At the core of the post-verdict protest
Mayor Ron Dellums offered unlimited praise for the Oakland PD “for doing a bang up job, dealing with the anarchists” and outsiders while giving the legitimate protesters a chance to exercise their constitutional rights to protest.
Dellums said on Friday, July 9, that he did not want a police force that was “oppressive” or “militaristic. … I am incredibly, extraordinarily, unwaveringly proud of the character displayed by this community.”
“I didn’t see it that way,” said Anita Johnson, well known host and producer of Hard Knock Radio. “I saw a tactical approach to hurting human beings, right? I’m disappointed with our city officials. I heard Dellums earlier today … It’s insane.”
But Johnson believes there is a greater awareness of the pandemic of police violence since the close-range killing of Oscar Grant. “And I think this is more obvious for me on many different levels – just observing this. I feel the passion and energy was slightly different from ‘09 till now. People have had a lot of time to sit with it. But people are really clear … who’s at fault.”

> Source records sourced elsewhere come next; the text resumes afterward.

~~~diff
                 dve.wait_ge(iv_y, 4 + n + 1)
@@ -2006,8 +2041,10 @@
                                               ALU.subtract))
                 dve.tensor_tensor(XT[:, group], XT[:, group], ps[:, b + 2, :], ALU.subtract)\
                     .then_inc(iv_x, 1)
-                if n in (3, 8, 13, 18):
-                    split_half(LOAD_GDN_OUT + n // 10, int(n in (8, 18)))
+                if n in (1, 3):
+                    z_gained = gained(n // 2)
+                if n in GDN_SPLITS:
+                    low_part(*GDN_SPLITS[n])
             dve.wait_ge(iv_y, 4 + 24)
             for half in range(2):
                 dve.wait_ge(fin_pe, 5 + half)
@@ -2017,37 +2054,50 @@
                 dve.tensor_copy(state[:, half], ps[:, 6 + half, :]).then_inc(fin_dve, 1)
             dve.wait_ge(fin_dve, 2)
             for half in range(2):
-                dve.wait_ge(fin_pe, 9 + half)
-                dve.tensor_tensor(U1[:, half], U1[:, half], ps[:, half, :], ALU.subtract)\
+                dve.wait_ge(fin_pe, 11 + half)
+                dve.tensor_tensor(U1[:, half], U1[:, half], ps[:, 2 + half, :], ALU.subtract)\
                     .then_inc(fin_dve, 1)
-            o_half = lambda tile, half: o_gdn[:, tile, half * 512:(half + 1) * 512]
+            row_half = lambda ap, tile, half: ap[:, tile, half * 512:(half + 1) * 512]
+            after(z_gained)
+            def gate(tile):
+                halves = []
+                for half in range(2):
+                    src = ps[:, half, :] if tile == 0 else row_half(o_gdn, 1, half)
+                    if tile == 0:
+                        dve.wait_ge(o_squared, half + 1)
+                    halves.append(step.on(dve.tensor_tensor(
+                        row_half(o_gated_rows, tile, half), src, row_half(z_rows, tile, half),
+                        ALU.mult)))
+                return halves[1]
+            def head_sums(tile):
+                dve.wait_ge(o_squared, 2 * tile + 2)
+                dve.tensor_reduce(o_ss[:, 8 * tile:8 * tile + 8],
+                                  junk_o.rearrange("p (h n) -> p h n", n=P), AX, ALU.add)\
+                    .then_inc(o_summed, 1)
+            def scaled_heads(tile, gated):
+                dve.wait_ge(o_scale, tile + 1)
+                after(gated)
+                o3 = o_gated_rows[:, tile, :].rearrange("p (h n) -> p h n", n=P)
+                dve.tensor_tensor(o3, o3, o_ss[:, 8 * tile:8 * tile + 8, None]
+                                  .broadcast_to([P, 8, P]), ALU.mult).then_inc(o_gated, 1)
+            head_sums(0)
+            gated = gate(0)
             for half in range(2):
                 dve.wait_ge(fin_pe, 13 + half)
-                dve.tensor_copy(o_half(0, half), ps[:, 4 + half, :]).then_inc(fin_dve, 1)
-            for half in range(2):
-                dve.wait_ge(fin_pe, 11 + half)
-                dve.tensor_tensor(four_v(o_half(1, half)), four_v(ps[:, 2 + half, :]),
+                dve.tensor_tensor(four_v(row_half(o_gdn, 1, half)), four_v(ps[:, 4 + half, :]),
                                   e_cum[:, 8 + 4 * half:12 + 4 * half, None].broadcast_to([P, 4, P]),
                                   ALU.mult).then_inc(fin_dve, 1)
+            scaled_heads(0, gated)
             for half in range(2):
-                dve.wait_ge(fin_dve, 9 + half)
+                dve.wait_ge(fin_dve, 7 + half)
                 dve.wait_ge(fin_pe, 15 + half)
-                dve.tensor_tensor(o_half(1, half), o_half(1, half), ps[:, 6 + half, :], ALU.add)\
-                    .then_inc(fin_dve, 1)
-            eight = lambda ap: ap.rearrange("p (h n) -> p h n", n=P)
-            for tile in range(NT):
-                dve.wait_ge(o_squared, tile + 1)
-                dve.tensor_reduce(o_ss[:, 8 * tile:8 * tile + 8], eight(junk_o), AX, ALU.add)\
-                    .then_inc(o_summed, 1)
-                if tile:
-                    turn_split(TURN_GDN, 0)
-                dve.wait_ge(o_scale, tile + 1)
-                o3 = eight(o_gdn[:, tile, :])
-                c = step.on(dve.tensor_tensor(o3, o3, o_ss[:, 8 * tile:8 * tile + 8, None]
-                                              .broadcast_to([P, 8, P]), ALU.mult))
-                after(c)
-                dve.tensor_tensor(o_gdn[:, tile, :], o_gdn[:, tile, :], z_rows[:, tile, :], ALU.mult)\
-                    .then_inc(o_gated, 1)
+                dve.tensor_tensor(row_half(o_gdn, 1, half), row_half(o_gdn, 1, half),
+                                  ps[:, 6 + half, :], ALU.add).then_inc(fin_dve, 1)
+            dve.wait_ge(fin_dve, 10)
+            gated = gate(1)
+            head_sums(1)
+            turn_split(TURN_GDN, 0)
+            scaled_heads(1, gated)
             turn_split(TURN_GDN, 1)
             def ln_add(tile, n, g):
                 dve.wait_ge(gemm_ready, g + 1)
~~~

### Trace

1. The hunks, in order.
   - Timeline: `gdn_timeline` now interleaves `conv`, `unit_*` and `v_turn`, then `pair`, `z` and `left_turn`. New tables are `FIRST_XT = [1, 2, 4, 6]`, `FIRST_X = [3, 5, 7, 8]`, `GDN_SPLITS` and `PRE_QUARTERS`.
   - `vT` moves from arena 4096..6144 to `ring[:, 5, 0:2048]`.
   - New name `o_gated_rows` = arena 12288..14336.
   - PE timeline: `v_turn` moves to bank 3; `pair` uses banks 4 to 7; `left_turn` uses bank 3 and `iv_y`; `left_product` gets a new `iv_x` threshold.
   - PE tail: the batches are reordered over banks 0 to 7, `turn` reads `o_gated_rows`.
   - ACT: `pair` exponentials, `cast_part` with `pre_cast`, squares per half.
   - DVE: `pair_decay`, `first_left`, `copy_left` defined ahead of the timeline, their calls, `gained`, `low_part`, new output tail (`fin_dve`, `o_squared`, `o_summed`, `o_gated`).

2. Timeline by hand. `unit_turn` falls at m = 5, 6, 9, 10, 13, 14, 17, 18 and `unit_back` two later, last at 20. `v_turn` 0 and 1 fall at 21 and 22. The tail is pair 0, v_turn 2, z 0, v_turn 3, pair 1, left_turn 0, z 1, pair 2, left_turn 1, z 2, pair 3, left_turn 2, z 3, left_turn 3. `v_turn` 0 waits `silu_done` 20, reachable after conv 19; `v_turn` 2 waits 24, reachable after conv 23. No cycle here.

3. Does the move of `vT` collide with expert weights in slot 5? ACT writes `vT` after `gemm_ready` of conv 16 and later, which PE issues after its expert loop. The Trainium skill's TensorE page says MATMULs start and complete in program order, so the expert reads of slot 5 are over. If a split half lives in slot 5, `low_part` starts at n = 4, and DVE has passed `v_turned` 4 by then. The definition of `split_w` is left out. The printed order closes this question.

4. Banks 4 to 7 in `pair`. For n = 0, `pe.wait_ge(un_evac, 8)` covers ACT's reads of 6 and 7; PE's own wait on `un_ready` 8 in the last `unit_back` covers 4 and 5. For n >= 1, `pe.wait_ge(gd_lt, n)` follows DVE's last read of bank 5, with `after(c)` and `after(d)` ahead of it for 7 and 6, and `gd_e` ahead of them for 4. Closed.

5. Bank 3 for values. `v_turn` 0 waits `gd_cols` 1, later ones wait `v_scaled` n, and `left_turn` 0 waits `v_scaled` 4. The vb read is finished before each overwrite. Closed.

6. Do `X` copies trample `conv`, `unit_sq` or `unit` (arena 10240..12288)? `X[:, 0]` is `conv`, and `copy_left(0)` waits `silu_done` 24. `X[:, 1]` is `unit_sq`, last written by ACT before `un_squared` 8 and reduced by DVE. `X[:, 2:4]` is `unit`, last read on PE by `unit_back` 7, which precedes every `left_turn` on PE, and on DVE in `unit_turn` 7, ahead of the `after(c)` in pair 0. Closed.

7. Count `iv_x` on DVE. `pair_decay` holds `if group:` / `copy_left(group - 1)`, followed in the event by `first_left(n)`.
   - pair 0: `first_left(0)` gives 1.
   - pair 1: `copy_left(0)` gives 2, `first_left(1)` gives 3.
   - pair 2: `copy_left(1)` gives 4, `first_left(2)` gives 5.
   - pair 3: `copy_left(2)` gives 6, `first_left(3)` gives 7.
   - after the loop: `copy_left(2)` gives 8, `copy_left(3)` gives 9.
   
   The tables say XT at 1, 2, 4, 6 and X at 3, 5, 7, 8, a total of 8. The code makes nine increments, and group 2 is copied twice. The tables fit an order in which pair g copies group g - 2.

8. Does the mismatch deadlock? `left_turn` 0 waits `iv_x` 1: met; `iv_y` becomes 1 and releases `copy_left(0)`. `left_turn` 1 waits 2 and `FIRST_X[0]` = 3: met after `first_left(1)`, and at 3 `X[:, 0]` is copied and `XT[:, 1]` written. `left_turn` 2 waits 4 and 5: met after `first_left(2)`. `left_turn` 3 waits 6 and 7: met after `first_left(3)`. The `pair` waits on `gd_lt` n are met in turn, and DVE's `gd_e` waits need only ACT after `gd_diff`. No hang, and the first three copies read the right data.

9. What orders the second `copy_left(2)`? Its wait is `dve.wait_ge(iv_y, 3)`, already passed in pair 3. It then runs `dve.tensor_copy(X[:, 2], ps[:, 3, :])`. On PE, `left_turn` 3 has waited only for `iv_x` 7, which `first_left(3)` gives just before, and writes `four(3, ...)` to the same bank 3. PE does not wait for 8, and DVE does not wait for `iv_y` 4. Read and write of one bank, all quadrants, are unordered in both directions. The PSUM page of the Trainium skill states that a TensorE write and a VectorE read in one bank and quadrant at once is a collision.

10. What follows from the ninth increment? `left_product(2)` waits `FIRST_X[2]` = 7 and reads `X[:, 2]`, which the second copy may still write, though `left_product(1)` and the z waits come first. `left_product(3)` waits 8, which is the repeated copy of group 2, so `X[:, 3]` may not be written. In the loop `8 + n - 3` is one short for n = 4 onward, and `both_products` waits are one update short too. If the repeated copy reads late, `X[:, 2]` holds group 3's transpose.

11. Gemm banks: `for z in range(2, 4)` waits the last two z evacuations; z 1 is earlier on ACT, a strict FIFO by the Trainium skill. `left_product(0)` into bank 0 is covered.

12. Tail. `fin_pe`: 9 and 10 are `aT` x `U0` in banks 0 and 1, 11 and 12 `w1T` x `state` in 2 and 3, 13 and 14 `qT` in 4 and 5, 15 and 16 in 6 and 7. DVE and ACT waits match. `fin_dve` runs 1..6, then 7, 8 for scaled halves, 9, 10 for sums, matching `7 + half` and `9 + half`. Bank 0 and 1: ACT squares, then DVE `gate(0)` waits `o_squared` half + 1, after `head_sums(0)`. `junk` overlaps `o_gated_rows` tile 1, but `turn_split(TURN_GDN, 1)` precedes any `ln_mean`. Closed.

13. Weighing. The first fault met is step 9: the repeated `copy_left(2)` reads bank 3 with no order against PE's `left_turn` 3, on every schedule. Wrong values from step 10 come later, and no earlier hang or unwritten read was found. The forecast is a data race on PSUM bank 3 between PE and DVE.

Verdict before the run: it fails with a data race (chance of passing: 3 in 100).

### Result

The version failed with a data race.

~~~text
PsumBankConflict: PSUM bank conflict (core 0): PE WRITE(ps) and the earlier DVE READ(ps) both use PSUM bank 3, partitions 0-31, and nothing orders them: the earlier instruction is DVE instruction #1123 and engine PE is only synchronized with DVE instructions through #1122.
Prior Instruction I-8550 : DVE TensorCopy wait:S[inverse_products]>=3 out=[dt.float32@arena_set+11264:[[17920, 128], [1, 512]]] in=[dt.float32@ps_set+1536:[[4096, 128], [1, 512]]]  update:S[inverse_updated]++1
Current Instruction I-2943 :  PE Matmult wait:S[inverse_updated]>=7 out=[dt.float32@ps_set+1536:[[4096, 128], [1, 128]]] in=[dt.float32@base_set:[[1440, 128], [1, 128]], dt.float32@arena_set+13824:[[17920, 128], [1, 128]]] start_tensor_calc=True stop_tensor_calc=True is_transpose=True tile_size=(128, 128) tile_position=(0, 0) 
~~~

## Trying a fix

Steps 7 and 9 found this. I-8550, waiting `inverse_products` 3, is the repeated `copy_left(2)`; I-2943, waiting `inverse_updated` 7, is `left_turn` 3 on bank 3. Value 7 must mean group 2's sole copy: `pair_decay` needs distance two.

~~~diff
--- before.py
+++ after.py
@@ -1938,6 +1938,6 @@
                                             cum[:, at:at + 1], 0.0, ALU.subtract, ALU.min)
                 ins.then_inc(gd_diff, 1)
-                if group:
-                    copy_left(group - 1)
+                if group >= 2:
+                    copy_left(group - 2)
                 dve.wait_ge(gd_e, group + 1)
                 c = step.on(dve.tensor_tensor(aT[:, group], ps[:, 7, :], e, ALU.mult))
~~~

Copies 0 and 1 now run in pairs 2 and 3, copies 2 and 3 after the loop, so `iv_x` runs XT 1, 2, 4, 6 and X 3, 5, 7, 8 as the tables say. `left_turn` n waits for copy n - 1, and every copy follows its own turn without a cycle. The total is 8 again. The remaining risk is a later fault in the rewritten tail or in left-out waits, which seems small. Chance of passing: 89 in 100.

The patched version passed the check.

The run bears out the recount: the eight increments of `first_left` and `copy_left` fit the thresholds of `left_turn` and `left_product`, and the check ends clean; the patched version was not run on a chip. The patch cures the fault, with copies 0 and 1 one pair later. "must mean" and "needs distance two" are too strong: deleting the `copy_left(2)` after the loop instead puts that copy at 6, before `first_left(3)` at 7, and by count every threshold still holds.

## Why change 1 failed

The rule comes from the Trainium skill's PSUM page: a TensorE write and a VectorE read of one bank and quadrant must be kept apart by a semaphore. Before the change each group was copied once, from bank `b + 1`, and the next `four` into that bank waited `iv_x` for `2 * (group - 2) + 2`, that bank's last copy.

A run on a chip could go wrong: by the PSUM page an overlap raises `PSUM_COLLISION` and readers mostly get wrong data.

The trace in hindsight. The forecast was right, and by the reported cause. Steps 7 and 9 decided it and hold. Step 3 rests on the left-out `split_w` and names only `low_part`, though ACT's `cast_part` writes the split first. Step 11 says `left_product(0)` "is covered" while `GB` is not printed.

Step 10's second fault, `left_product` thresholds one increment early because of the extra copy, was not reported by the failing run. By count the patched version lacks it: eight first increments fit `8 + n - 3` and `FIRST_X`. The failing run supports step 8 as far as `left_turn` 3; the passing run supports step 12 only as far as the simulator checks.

“What I noticed,” added Anita Johnson, “was people of all different ages, races, colors, creeds coming together to protest the verdict. People were obviously not happy with the involuntary manslaughter verdict,” she said. “People seemed to come together and understand [that] this was definitely bigger than that moment … [that] there was a lot of work that needed to be done as well. You had a lot of people talking about Oscar Grant and really remembering him and honoring his legacy.”
Johnson said there also seemed to be a clear understanding as to the larger issues of police and state violence that have had an impact on the Black community and all communities. “People [were] exploring the larger issues around police terrorism and how it affects and impacts our community. And that was really powerful to hear, people from, you know, everyone from Oakland – some looked like me and some looked like you – and really having … this solid message of solidarity. That for me was really important.”
“Dennis, it’s very clear … for me,” said Johnson, “the relationship between media and law enforcement.. Watching the media pick and choose the people they wanted to talk to, who might have had something from Foot Locker. Like this one male that I saw: He had a shirt on; he had his shirt that he was wearing, then he had his Foot Locker shirt wrapped around him. And they chose him out of a group of people that were obviously there for the right reason. That was really frustrating to observe that.
“I think the larger conversation is the way in which we must remember this is about community,” she said. “This is about us standing up for ourselves and demanding justice, not only for Oscar but for the numerous individuals who have fallen victim to police terrorism. I spoke with a young woman [who] said we need to remember this, this is what we need to remember, not what people are trying to make it about, you know, white and Black.”
Mayor Dellums, who was once one of the most influential and respected men in Washington, had a chance to rise and shine again – to stand with his wounded community and embrace their obvious suffering. To be the people’s representitive. But according to many community leaders and local activists, the mayor shrank from the challenge and shirked his ultimate responsibility.
Instead, they say, he became another law and order reactionary, with impeccable progressive credentials. The former federal lawmaker – and chairman of a powerful congressional committee who had been known as the master of the noble compromise – compromised his city and turned his back on his community.
“This is not an issue … of people coming from outside of Oakland,” Johnson concluded. “I think you should be allowed to come from different parts (of the Bay Area) and different states if you recognize that this is an injustice and we need to address it. I think that that is what I want people to remember. There are a lot of people that really organized – blood, sweat and tears – put a lot into making sure that people were mobilized … and aware of this particular situation of injustice.”